• [Brief]
The string "loop" may appear on lines of the entries below; report how many such lines there are, and only that.
*** Material to process ***
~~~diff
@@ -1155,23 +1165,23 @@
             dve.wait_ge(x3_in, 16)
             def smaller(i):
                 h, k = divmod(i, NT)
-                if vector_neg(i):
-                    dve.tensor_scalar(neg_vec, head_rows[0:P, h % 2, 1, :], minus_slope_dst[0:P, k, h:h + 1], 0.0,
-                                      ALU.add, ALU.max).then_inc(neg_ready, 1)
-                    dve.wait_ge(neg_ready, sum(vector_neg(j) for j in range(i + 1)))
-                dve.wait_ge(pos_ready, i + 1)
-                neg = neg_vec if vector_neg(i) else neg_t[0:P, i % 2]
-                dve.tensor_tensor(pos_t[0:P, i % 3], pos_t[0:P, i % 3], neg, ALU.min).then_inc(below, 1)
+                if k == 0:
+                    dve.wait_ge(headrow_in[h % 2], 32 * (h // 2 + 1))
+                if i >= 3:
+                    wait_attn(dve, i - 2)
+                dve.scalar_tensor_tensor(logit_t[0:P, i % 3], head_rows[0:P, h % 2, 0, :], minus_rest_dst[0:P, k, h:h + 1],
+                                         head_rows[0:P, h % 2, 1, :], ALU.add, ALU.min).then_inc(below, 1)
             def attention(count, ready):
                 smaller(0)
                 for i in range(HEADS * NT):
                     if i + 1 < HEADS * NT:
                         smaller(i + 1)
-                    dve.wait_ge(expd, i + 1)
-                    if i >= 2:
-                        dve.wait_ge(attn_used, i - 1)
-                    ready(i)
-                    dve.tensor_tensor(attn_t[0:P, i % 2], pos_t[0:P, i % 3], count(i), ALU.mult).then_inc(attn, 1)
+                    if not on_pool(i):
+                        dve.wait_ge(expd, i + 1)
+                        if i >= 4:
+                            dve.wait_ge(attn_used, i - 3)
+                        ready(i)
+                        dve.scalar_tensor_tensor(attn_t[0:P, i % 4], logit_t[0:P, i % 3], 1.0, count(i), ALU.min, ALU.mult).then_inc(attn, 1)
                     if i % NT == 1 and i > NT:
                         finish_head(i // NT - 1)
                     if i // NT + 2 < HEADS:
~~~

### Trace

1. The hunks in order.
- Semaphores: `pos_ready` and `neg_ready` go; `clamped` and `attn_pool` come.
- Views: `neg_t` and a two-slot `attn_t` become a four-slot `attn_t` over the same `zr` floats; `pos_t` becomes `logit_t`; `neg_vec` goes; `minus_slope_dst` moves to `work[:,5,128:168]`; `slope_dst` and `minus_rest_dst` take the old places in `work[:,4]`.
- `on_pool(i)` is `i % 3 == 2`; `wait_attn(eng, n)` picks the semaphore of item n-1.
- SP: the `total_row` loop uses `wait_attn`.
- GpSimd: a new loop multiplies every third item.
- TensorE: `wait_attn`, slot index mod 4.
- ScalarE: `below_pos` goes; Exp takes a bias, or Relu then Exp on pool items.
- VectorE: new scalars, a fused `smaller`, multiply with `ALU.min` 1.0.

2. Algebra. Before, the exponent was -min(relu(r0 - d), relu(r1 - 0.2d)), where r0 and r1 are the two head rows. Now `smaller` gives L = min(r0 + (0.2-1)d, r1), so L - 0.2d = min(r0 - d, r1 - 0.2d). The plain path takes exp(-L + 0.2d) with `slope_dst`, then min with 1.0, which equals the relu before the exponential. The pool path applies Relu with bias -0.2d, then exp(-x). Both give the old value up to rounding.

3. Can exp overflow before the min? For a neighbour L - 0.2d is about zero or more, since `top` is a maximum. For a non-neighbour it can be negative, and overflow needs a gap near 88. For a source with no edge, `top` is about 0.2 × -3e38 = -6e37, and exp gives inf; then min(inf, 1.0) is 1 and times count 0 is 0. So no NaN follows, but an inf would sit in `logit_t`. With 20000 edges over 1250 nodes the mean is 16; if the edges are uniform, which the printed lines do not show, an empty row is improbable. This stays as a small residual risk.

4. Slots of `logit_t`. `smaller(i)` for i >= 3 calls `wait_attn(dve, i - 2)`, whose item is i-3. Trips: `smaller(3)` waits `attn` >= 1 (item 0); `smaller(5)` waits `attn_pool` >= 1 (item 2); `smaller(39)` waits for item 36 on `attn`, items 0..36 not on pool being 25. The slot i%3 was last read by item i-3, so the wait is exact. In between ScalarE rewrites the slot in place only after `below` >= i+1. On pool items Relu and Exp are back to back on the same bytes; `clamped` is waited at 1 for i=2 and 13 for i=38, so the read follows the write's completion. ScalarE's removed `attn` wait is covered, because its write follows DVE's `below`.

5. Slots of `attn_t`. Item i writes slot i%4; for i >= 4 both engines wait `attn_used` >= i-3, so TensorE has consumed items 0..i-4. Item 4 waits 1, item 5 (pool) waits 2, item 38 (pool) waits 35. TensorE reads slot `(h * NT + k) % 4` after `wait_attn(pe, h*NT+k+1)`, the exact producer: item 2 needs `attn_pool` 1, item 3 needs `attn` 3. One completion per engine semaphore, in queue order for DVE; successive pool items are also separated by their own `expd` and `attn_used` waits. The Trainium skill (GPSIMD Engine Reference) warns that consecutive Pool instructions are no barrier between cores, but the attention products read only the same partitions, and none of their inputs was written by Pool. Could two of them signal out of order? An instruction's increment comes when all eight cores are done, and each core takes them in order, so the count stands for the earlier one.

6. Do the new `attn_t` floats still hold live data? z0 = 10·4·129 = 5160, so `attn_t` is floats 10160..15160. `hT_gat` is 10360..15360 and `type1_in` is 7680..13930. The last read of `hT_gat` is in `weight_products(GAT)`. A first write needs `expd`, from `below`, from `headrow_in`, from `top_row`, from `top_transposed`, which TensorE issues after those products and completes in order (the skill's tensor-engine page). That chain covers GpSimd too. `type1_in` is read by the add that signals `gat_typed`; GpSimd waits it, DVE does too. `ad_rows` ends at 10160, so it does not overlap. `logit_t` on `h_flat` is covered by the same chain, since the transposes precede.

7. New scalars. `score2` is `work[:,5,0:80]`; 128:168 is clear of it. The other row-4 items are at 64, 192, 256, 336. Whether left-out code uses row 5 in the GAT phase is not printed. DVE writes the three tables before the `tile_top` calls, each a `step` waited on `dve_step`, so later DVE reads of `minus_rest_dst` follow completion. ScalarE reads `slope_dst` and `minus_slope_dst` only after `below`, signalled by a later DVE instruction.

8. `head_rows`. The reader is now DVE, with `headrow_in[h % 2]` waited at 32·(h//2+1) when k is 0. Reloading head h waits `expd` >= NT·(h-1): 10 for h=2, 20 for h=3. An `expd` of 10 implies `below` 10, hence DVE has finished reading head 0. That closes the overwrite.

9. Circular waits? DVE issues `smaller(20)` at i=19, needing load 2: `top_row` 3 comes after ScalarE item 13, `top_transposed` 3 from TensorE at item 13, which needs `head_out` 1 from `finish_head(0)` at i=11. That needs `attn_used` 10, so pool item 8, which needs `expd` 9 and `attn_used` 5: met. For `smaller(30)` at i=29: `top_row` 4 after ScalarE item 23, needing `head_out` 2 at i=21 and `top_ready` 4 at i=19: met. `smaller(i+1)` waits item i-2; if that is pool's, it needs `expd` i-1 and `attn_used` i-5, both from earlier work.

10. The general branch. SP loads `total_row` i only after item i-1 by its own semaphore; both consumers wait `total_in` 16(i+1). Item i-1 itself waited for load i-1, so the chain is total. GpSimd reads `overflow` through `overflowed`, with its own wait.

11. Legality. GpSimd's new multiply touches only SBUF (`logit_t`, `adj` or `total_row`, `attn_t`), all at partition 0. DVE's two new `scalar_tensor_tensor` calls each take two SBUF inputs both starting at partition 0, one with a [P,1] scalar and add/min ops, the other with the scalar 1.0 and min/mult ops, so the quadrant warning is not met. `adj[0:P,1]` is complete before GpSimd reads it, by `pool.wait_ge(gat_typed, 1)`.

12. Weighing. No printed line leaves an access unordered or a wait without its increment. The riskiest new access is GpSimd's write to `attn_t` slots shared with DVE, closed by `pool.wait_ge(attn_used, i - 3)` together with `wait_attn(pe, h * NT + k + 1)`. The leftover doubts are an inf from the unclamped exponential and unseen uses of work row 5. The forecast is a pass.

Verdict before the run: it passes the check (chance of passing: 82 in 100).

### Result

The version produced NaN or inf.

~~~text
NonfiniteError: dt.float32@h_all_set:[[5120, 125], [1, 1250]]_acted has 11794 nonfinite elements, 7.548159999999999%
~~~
*** End of Material to process ***
• [Response for this exercise]
2